À propos des JRPG, par exemple : je les ai toujours détestés. S’arrêter de jouer toutes les 10 secondes pour appuyer à répétition sur Croix pendant 1 ou 2 minutes, vous trouvez ça amusant vous ? Pour chaque jeu comme Dragon Quest ou Pokémon où le combat *est* le jeu, il y en a 5 à côté de la plaque qui s’imaginent que sans la Sinusoïdale de l’Emmerdement (une courbe qui baisse en gagnant de l’XP, puis remonte quand les ennemis en gagnent), leur aventure ne vaut rien. D’autres génies l’ont dit avant moi : si Final Fantasy VII était un jeu d’action plutôt qu’un JRPG, son scénario n’en souffrirait pas pour autant. Déconstruire les mécaniques des JRPG sera toujours un acte salutaire à mes yeux, et c’est ce bien que The Origami King cherche à faire. Les fans, curieusement, semblent s’en contenter à présent, eux qui méprisaient les Paper Mario précédents pour la même raison.

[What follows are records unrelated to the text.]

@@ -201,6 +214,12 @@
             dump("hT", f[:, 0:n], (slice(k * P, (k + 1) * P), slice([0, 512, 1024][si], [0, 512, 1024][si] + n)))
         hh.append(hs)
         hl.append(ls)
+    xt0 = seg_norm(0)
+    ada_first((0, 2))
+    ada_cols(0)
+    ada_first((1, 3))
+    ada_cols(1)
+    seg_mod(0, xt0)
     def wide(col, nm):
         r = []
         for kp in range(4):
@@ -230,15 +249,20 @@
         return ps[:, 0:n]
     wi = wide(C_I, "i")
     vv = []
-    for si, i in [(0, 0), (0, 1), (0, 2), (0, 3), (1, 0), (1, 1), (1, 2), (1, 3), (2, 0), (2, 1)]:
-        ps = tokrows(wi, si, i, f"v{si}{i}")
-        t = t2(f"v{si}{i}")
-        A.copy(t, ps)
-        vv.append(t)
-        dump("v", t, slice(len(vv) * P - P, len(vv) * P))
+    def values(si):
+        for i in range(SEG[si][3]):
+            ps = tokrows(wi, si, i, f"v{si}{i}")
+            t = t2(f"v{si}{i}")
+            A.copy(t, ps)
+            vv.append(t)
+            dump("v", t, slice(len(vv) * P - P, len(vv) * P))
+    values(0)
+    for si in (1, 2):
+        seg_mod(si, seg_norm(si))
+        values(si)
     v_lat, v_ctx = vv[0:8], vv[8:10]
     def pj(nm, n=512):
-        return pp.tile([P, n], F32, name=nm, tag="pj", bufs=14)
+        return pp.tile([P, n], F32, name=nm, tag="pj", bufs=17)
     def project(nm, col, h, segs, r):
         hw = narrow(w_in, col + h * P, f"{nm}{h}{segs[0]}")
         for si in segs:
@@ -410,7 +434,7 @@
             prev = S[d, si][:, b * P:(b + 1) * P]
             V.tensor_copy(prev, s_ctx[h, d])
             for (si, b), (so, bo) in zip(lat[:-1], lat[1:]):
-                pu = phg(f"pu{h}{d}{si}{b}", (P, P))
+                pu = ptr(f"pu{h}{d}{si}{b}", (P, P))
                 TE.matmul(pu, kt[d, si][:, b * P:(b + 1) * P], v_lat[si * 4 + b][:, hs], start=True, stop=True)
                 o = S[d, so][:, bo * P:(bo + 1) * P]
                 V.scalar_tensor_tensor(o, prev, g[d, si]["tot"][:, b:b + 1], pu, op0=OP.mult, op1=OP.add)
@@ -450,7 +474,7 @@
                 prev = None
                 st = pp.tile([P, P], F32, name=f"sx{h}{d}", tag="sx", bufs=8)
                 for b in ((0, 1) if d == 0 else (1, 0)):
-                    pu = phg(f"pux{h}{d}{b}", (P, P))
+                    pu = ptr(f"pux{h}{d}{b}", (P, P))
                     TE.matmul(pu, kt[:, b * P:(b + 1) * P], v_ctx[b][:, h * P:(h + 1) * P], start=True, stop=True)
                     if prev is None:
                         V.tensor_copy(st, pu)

C’est vrai qu’Origami King est agréable, qu’il est plutôt marrant, qu’on ne s’y ennuie guère, alors qu’on n’y fait pas tant de choses que cela, hormis lire les vannes des Toad et enchaîner des mini-jeux très classiques (et des micro-actions compulsives, une habitude chez Nintendo depuis les Korogus de Breath of the Wild). Sans cela, je ne lui aurai peut-être pas pardonné sa réponse maladroite à la Sinusoïdale de l’Emmerdement : des combats en jeu de pousse-pousse, où tout s’arrête le temps qu’il vous reste de l’argent (vous en aurez des tas), juste pour la satisfaction médiocre d’avoir aligné 4 goombas les uns derrière les autres. Plus tard dans le jeu, un bouton vous permet de dépenser 1000 pièces pour que le pousse-pousse se résolve tout seul. Donc, le progrès selon Paper Mario, c’est que maintenant il suffit d’appuyer une seule fois sur Croix pour gagner ? On est passé à ça d’un simulateur de marche. J’imagine que c’est à ce prix-là que les fans sont contents.

Après coup : Ça se voit que je viens de faire le début de Yakuza: Like a Dragon (Ryu Ga Gotoku Studio, 2020) ? Celui avec ses 2 minutes de combat pour 1h30 de cinématiques ? On verra bien si Sega me fait mentir.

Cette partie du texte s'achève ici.